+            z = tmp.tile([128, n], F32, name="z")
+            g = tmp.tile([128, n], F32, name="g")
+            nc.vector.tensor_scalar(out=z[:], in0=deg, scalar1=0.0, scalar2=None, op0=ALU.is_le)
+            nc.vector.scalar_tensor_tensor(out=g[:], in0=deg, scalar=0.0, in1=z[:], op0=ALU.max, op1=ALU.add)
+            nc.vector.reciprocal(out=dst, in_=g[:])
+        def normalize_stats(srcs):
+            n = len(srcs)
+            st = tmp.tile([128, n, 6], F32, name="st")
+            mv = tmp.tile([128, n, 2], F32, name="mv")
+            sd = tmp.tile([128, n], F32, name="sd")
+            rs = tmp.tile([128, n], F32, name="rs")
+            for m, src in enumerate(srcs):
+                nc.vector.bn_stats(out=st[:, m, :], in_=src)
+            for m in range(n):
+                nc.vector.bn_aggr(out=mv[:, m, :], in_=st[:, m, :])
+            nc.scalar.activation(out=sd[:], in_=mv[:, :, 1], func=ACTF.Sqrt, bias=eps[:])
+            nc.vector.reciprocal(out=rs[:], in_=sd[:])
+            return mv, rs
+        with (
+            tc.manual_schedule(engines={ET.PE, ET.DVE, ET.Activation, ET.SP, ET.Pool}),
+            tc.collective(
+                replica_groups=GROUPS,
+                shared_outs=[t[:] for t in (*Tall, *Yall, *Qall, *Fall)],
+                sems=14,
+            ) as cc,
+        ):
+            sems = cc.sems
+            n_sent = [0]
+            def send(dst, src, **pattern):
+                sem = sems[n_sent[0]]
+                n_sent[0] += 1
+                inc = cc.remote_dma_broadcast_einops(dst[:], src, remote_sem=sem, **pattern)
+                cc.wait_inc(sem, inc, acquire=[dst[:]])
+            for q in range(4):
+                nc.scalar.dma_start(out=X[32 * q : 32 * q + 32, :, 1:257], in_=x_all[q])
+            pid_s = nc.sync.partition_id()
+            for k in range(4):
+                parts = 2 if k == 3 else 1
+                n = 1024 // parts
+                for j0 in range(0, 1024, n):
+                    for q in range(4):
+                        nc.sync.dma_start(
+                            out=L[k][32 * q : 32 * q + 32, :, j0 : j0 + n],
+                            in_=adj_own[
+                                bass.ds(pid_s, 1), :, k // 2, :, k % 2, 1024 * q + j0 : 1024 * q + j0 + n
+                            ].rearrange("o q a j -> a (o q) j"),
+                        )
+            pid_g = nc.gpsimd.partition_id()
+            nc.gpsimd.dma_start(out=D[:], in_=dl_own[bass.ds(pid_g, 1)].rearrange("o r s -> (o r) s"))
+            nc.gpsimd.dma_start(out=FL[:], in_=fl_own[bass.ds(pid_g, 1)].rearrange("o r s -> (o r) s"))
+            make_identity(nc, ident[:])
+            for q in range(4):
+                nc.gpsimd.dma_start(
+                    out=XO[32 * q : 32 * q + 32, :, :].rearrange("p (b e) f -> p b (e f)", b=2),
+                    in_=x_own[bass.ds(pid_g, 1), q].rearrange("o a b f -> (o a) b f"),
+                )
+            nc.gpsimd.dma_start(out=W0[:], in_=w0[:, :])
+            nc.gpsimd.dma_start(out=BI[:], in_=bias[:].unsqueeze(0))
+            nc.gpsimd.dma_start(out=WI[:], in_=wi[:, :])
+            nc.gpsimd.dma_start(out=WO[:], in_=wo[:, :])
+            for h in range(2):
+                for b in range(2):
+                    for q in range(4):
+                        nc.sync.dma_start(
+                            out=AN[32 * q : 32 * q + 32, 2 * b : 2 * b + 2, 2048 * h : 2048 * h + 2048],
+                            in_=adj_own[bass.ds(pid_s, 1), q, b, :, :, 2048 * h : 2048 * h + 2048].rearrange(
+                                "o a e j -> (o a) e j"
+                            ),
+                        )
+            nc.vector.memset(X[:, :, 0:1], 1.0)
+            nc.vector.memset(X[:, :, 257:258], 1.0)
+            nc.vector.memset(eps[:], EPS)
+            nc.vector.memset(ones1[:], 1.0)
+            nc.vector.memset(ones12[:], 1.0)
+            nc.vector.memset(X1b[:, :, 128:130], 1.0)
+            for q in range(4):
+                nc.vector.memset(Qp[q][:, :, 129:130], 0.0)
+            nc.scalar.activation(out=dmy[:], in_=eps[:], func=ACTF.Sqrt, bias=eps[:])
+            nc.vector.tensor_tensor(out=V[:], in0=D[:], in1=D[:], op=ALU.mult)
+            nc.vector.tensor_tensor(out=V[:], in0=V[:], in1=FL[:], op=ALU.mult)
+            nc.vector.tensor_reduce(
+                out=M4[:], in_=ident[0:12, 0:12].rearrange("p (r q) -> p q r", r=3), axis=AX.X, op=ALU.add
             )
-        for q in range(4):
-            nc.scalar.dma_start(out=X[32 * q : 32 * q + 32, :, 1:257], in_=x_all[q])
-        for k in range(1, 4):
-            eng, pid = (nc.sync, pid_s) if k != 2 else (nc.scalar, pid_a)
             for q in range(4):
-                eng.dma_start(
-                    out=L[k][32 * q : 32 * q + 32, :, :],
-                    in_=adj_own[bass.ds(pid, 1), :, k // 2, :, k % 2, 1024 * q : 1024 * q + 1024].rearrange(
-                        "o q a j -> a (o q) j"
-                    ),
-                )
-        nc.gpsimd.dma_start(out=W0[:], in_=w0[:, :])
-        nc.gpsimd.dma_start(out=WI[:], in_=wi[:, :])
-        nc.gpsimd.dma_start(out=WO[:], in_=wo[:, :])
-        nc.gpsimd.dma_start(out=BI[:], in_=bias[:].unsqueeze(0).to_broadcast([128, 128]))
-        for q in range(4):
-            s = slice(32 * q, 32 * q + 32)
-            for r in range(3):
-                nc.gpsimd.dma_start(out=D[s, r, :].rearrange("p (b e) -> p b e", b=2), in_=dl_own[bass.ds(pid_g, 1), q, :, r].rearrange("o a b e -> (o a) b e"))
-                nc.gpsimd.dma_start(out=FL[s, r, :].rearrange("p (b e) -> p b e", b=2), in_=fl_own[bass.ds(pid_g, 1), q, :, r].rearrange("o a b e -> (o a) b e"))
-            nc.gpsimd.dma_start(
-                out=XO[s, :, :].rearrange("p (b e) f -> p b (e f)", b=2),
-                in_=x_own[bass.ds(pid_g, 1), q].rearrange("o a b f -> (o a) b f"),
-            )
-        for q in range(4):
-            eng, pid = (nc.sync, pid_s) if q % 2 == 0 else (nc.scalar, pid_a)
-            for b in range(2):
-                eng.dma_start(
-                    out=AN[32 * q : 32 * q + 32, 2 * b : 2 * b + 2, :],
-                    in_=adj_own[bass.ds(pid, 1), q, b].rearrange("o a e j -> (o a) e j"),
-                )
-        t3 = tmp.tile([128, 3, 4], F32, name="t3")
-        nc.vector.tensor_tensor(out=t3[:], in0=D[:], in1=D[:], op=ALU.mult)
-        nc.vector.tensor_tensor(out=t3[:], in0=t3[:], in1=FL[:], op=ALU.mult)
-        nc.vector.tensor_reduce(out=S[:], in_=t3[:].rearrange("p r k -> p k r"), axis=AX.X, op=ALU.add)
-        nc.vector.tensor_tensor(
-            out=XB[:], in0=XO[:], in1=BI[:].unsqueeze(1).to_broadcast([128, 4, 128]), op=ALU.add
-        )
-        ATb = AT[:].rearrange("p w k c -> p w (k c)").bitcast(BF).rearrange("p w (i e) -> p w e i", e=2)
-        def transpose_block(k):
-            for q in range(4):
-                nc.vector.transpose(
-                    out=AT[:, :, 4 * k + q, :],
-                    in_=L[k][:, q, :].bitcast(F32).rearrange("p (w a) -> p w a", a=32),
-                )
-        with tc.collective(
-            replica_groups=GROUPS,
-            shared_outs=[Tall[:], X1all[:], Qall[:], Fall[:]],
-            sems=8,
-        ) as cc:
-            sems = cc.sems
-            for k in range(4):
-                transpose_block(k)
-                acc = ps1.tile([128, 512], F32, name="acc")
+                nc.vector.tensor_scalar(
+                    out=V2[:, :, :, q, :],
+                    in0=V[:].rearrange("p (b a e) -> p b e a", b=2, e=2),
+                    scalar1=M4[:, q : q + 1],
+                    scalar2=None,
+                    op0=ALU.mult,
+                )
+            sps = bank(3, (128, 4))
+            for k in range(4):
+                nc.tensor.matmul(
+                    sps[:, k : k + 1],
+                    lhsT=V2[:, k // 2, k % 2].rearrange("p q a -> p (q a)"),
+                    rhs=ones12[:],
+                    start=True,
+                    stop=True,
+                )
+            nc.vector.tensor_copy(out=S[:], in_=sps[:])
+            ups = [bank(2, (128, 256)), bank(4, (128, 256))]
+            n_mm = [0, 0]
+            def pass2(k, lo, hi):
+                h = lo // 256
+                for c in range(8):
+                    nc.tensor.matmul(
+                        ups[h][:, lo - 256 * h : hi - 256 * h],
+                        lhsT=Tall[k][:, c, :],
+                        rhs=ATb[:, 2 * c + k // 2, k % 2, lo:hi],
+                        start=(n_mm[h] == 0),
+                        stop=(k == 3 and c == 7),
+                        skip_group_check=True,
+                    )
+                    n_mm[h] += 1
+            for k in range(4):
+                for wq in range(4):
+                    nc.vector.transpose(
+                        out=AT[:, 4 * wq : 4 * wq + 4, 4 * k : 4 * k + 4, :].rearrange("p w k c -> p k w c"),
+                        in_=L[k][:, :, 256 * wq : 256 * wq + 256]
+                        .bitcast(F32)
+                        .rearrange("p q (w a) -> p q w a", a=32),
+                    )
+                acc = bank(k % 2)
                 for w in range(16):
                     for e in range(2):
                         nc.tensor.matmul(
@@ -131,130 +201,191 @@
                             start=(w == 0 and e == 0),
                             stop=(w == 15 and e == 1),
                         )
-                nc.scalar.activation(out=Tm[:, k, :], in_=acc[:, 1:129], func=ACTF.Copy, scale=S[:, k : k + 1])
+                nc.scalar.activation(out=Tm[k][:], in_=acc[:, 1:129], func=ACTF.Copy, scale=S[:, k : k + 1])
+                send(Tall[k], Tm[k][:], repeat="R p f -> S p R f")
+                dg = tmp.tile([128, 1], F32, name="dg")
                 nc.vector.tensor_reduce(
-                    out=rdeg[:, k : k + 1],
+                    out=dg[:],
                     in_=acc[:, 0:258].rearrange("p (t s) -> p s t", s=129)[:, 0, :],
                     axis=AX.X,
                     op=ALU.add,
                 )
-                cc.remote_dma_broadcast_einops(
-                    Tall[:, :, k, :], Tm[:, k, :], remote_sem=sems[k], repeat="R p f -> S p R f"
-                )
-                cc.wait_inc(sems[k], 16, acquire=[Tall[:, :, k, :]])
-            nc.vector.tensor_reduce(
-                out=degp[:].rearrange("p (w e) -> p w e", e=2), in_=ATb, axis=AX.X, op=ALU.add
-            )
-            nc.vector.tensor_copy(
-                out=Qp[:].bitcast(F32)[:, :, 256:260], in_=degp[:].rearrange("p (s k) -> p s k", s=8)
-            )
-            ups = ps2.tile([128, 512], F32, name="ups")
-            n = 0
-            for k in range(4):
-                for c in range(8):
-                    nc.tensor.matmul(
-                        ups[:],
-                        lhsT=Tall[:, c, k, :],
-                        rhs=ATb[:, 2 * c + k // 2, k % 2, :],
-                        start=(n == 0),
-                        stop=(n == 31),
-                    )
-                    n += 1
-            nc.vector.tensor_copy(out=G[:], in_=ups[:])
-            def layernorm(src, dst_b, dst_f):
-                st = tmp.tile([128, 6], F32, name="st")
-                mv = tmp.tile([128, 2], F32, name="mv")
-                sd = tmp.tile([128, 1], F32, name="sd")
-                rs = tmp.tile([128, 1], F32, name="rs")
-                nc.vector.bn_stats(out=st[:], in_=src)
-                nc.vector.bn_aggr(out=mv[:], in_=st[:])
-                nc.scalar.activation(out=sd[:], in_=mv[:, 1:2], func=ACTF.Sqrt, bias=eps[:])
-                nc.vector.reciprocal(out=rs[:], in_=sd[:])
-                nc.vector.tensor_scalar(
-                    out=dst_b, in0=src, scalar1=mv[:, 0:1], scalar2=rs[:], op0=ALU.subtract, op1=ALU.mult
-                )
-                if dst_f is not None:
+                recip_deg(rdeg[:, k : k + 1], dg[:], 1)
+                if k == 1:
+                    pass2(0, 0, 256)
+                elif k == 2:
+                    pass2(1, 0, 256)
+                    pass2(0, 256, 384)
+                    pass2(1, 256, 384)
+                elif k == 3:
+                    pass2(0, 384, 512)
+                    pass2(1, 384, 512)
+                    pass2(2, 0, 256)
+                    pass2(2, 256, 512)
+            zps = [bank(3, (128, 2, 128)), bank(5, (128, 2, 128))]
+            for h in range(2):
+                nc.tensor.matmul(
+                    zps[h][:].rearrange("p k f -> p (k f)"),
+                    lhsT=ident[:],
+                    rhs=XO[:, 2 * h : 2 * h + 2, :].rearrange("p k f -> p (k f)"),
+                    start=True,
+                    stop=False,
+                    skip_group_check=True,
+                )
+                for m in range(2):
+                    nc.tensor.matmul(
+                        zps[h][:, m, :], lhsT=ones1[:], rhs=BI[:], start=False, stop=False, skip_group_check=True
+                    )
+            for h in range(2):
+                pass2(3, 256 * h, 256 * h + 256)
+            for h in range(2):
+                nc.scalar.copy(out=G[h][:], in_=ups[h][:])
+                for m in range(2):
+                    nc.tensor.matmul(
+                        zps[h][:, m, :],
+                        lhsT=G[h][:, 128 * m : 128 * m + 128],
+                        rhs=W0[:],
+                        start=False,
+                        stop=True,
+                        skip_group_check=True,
◆ ◆ ◆ ◆
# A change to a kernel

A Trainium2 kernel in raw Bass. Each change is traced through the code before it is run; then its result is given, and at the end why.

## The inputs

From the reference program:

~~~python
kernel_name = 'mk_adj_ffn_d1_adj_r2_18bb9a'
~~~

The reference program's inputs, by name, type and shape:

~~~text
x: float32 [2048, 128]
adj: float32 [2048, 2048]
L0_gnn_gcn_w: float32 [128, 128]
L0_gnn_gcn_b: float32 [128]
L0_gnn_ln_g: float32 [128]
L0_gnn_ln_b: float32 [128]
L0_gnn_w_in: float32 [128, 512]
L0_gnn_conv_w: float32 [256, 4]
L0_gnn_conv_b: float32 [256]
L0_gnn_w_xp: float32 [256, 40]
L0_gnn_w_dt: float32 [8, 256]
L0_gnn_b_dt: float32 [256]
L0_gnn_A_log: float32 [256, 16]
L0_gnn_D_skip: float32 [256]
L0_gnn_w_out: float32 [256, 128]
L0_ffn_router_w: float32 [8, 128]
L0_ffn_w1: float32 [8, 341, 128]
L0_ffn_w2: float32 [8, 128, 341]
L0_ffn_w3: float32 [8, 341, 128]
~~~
◆ ◆ ◆ ◆
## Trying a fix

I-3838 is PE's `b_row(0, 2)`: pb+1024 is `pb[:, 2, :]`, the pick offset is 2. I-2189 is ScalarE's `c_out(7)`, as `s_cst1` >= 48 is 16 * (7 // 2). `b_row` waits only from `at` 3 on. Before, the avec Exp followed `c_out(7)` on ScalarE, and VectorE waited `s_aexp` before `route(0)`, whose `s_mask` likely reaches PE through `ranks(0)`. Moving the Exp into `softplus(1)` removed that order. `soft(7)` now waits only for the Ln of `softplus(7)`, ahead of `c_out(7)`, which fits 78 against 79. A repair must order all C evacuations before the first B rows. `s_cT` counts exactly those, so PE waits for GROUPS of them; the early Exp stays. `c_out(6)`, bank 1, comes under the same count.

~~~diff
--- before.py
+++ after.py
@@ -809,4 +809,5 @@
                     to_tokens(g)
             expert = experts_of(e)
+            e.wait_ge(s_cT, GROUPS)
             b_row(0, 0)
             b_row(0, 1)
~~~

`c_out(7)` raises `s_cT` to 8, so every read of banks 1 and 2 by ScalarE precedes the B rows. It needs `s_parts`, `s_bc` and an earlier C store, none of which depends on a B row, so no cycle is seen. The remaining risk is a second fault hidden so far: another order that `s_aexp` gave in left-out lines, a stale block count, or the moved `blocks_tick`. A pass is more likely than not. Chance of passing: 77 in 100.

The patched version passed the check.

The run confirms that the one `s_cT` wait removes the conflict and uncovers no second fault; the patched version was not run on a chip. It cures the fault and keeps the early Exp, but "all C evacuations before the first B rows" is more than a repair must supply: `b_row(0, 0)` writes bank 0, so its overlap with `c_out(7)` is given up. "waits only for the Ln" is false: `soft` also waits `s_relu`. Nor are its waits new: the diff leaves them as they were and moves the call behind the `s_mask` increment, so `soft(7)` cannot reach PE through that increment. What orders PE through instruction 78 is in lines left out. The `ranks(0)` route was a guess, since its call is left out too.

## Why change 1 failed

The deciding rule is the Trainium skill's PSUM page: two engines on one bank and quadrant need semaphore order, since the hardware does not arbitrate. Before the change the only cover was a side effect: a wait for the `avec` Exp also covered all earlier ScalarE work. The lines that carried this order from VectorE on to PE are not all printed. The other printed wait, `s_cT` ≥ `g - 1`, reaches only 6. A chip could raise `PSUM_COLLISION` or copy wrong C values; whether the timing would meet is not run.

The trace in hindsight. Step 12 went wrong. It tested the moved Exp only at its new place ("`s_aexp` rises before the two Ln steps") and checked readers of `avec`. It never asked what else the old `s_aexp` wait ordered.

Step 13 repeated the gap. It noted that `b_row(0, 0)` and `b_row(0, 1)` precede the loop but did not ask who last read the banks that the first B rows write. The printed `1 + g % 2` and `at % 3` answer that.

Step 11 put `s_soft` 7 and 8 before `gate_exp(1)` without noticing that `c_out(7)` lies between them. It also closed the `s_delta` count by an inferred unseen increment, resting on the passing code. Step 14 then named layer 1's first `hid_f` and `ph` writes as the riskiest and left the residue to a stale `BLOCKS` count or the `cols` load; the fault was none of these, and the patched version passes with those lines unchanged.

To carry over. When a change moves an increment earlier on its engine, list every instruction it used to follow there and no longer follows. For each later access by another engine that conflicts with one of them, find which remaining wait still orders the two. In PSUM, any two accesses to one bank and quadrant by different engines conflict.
◆ ◆ ◆ ◆
● Problem details
Copy out every line from the material above in which the word "Sqrt" appears.

● Exercise answer
+            nc.scalar.activation(out=sd[:], in_=mv[:, :, 1], func=ACTF.Sqrt, bias=eps[:])
+            nc.scalar.activation(out=dmy[:], in_=eps[:], func=ACTF.Sqrt, bias=eps[:])
-                nc.scalar.activation(out=sd[:], in_=mv[:, 1:2], func=ACTF.Sqrt, bias=eps[:])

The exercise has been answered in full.